■ EXERCISE DIRECTIONS ■
Give the number of lines below that contain the word "data", and nothing else.

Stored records
Segment Open

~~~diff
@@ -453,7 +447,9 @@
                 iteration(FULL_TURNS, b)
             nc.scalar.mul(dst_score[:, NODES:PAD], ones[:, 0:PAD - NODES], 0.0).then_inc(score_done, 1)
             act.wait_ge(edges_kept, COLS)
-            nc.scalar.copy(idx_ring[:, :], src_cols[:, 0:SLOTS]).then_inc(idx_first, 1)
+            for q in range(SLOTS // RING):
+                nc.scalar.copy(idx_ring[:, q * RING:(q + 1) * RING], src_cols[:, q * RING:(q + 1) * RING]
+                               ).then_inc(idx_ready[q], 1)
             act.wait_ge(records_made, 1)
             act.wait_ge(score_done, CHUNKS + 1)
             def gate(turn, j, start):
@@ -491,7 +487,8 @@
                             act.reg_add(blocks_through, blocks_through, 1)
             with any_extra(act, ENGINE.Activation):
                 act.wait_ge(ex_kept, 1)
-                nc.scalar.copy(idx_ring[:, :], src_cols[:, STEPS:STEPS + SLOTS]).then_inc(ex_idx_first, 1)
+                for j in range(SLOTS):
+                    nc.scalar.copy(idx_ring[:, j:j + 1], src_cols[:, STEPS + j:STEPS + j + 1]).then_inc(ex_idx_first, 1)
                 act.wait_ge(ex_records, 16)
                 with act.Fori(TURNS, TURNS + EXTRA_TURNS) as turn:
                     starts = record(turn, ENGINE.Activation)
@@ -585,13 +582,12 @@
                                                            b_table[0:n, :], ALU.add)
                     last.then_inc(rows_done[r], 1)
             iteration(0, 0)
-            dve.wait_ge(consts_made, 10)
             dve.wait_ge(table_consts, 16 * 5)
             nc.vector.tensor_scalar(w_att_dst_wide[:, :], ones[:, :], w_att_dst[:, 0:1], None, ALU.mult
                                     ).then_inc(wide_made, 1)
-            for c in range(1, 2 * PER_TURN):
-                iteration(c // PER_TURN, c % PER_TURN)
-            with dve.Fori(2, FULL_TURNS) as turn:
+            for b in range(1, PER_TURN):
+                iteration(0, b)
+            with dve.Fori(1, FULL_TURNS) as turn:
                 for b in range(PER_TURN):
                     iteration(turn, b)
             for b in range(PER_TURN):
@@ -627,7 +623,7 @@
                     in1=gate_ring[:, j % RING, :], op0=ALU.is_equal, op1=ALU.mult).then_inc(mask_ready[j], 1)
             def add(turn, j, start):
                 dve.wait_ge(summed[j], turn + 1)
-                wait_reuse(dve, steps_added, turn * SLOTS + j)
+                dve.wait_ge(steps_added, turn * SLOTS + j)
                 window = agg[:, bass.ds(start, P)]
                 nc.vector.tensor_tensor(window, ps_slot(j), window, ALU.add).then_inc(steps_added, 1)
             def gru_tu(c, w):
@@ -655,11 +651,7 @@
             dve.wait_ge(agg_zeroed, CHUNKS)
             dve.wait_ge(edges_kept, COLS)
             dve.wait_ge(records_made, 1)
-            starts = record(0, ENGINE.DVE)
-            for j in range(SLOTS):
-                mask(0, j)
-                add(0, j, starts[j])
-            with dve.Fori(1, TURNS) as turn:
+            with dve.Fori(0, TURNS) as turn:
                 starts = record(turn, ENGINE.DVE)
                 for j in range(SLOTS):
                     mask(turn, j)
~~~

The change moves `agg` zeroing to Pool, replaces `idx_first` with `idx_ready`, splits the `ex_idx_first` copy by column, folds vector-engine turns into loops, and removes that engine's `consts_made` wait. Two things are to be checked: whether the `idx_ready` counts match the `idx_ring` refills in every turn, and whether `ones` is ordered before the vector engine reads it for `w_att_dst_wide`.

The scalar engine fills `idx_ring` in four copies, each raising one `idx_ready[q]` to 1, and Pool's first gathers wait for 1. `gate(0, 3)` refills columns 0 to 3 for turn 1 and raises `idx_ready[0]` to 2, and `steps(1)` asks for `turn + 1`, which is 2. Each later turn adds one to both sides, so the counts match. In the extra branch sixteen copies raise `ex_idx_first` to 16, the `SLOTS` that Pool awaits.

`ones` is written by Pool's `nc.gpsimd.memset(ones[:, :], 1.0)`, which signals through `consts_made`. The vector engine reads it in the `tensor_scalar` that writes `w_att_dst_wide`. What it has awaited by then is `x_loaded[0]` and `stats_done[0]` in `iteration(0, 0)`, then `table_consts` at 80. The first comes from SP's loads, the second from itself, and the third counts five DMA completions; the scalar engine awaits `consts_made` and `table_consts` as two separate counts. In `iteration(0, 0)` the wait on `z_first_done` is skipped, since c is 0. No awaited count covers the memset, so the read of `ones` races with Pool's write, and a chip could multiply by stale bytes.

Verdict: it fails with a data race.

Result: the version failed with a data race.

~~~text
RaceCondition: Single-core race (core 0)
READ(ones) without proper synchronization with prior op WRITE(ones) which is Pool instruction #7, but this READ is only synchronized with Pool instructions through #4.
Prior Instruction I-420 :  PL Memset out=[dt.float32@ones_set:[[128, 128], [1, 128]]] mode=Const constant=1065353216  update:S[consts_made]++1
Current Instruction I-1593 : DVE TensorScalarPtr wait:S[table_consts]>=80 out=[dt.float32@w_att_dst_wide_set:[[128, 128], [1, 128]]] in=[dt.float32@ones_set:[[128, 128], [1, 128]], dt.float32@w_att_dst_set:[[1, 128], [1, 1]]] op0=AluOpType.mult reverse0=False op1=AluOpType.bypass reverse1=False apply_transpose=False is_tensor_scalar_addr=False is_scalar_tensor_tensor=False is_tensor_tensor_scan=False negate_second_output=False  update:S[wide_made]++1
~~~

Segment Closed

■ WRITTEN SOLUTION ■
2